2. Unearned cockiness

The problem: Dance, preen, talk. Fine. Just win something first. It's the same reason T.Ocho is so unpopular. Terrell Owens and Chad Ochocinco have never gotten into trouble off the field, yet they're among the NFL's most hated players.

The Heat: Not that you could forget, but remember that this is how we were introduced to the new Heat. Eight months later they're crying after a regular-season loss. Run that backward -- tears followed by celebration in front of the home fans -- and you have the plot of every paint-by-numbers sports movie. The Heat would be the good guys. But instead they're the movie team's hated opponent: They started out cocky and ended up in tears. Everyone keeps wondering what piece the Heat are missing. Maybe it's Mick McAllister.

3. Quitting

The problem: Losing is fine. Even losing a lot is OK as long as you give your best effort, no matter how inadequate it might be. Fans just don't like seeing an athlete give less than 100 percent. I mean … 110 percent. Fans don't like seeing an athlete give less than 110 percent.

The Heat: Everyone in the world except LeBron James thinks LeBron quit in Game 5 of the conference semifinals last season against the Celtics. He will never live that down. And maybe LeBron would agree he quit, too, but perhaps like the word "contraction," he doesn't know what "quit" means.

4. Being soft

The problem: Again, losing is not a great sin. But fans respect players who at least lose with toughness. Flopping is probably a bigger barricade to soccer's growth in the U.S. than anything else. Americans don't want our traditional sports flop-icized.

The Heat: Bosh sprained his ankle in January when Bulls rookie Omer Asik fell into him while diving after a loose ball. A great hustle play by Asik? Not in Bosh's world. "C'mon, that is how guys get hurt, that is how serious injuries happen," Bosh said. "You've got to watch people's legs. I know guys want to hustle and everything but we all want to play and provide for our families and have a job."

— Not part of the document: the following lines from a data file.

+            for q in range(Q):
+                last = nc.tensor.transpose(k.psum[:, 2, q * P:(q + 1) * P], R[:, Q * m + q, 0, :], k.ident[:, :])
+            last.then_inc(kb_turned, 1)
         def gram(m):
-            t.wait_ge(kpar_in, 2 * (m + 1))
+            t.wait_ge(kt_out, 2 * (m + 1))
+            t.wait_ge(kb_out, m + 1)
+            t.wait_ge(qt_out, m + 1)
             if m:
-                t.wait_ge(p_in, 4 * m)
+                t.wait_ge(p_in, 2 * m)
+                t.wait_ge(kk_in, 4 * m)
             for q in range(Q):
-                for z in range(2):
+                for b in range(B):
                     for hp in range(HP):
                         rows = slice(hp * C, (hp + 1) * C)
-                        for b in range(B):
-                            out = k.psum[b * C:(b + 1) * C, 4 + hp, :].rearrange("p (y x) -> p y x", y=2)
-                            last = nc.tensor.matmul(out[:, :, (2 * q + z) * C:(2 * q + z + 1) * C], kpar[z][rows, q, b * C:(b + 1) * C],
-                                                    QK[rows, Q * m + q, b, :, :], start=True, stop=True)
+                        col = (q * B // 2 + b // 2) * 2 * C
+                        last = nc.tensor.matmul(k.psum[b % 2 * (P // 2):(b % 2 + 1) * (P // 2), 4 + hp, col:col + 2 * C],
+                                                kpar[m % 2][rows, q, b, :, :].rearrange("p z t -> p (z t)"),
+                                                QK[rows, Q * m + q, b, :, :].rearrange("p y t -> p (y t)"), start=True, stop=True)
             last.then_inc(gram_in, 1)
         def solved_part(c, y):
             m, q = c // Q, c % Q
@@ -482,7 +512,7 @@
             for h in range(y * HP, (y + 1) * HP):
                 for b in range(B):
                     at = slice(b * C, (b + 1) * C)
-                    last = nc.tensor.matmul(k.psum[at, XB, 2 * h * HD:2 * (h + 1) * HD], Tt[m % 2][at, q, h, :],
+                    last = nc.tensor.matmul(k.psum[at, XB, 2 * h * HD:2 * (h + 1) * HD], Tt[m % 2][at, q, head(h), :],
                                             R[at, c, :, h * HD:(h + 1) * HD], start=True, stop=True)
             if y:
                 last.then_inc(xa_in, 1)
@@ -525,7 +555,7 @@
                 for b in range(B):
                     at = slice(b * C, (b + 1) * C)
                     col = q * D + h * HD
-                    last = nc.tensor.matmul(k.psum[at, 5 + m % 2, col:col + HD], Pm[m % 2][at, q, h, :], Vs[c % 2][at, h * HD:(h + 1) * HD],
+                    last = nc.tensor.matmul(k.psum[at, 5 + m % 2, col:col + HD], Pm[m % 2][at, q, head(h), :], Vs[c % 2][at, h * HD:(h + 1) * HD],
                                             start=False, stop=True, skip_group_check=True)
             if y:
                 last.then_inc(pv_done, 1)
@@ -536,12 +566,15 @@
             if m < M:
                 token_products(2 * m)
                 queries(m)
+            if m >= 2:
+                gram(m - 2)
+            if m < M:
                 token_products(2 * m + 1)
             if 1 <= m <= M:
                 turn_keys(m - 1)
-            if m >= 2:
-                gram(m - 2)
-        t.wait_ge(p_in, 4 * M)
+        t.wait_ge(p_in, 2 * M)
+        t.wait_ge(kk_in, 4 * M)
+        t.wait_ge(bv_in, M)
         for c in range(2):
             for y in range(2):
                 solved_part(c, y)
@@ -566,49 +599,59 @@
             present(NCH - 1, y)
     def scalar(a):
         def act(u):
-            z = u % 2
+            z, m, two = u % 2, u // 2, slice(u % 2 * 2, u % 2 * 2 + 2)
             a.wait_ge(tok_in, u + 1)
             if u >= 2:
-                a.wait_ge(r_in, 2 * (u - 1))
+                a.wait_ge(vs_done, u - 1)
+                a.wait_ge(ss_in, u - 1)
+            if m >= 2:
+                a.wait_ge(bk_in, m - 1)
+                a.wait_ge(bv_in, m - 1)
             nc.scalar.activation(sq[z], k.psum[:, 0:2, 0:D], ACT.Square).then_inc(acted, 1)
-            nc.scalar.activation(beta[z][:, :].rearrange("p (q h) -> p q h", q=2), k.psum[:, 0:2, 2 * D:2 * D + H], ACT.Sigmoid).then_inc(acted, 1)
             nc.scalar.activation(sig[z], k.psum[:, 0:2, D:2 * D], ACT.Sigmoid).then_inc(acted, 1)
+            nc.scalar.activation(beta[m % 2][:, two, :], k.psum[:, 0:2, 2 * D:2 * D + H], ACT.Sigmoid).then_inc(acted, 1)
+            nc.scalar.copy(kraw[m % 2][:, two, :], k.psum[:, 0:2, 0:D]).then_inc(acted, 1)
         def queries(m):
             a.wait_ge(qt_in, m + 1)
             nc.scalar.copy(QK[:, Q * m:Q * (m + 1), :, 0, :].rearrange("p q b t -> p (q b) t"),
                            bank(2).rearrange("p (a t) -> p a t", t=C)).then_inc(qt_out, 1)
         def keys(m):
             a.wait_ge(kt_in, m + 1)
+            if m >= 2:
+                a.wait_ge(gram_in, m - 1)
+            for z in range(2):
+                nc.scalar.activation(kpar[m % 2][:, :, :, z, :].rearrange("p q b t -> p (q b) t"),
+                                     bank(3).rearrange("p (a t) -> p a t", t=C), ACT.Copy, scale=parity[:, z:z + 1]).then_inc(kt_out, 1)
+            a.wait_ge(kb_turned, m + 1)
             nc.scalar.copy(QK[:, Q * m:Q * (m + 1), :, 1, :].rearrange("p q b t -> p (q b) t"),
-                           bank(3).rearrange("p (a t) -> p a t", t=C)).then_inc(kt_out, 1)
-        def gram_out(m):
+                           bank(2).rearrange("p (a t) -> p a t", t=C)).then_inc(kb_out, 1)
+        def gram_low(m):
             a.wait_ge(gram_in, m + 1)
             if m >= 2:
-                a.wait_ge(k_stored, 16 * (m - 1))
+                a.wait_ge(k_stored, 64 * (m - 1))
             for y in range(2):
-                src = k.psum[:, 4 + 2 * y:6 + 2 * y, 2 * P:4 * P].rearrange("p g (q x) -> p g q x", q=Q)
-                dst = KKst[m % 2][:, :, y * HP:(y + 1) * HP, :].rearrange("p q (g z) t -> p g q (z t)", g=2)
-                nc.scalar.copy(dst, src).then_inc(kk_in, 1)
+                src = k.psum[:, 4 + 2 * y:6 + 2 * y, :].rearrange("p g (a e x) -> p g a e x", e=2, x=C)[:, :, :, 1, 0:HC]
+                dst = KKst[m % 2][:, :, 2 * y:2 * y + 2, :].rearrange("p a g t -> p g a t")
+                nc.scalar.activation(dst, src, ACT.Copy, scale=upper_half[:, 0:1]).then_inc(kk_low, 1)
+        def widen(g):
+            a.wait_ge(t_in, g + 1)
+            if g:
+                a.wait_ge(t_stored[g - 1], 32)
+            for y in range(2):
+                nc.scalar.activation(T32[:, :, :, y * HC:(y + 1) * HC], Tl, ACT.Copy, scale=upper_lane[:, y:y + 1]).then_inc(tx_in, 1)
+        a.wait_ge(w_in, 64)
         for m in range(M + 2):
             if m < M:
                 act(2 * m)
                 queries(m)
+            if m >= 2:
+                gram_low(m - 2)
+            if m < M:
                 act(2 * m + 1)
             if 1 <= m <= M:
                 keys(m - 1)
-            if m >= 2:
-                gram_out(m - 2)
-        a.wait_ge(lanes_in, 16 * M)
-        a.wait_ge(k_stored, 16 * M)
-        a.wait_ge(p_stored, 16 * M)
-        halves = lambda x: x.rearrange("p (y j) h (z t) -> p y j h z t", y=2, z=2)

Yes, he had that thought in his head and decided to let it come out of his mouth, perhaps to forever dispel any remaining notions that he might not be soft.

But being soft could actually help the Heat in the long run. As their struggles have increased, some NBA experts have suggested they look to model themselves after the 2006 NBA champion Heat team. And by that I assume they mean: have Dwyane Wade fall over backward to draw a foul any time anyone gets within a three-foot radius of him.

5. Being oblivious to the world

The problem: No one expects athletes -- or anyone -- to be up on all the current events. But don't flaunt how aloof you are.

The Heat: Here is Bosh Tweeting on June 11: "Is that oil spill still going? Seriously… How long has it been now?" Pretty long, Chris. Pretty long.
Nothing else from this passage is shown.